Chereads / A Boy and His Beloved Man(s) / Chapter 11 - Pembicaraan Reno dan Sigit

Chapter 11 - Pembicaraan Reno dan Sigit

Dengan perasaan yang campur aduk, Reno berjalan kembali ke dalam kelasnya. Rasa cemas yang mendominasi dirinya, membuatnya tidak menghiraukan rasa sakit ketika ia berjalan.

Terlihat teman-teman Reno sudah kepo mengenai apa yang diobrolkan oleh Reno dan Sigit barusan.

"Pak Sigit ngomong apa Ren?" tanya Icha.

Reno menjatuhkan bokongnya di kursi, lalu ia menyandarkan punggungnya di sandaran kursi kayu itu. "Biasa, minta gue dateng ke ruang OSIS" jawab Reno malas.

"Mau ngapain sih Pak Sigit? Perasaan sering bareng nyuruh lu ke ruang OSIS?" sahut Ridwan.

Reno menaikkan kedua pundaknya. "Nggak tau. Abis ngomong minta ketemu, dia langsung nyelonong pergi gitu aja."
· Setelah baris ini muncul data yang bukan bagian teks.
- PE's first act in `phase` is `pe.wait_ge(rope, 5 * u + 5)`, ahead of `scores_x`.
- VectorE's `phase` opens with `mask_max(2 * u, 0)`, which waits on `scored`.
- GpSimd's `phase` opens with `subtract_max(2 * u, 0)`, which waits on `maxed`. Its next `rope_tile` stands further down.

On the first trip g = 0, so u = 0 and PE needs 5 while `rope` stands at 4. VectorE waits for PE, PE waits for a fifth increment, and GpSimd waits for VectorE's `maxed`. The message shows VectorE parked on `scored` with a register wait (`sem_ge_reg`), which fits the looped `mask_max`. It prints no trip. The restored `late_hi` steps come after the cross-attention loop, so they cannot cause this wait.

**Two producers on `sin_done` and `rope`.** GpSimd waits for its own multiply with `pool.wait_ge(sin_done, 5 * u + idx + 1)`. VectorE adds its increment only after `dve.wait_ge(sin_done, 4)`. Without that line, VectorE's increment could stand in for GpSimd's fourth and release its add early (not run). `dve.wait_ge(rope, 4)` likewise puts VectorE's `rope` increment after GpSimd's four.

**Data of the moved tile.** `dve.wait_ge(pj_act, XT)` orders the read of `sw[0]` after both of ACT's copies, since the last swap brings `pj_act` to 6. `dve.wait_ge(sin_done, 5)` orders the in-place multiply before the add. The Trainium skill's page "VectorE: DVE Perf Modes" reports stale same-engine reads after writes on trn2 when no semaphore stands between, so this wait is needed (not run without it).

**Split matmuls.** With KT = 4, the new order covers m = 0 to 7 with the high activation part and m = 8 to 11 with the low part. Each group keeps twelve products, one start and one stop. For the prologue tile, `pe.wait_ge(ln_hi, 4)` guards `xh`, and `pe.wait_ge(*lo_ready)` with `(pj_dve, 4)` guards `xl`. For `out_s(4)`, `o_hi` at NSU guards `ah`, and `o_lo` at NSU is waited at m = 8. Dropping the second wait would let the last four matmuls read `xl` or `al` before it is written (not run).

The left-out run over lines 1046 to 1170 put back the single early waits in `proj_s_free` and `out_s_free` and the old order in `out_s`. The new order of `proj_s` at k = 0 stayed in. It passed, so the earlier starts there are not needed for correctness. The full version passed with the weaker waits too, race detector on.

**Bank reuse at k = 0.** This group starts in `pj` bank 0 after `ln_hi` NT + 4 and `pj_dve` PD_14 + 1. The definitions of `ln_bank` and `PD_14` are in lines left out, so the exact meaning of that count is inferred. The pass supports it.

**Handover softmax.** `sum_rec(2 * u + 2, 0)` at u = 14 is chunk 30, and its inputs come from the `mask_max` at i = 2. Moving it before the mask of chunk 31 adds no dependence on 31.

Meski dari dulu sudah ada rumor tentang dirinya dan juga Sigit, tapi teman-teman Reno tidak pernah mengambil pusing akan hal itu. Terkadang malah itu menjadi bahan candaan mereka, dan Reno yang sudah akrab dengan mereka pun menanggapinya dengan candaan juga.

Lagipula teman-temannya juga tau sekali seberapa baik dan cueknya Reno kalau di sekolah, termasuk juga dengan kepopuleran Reno yang banyak mengambil hati para wanita di sekolahannya. Kalau Reno mau, pasti ia sudah memilih salah satu dari perempuan yang menyukainya. Seperti itulah pikiran mereka.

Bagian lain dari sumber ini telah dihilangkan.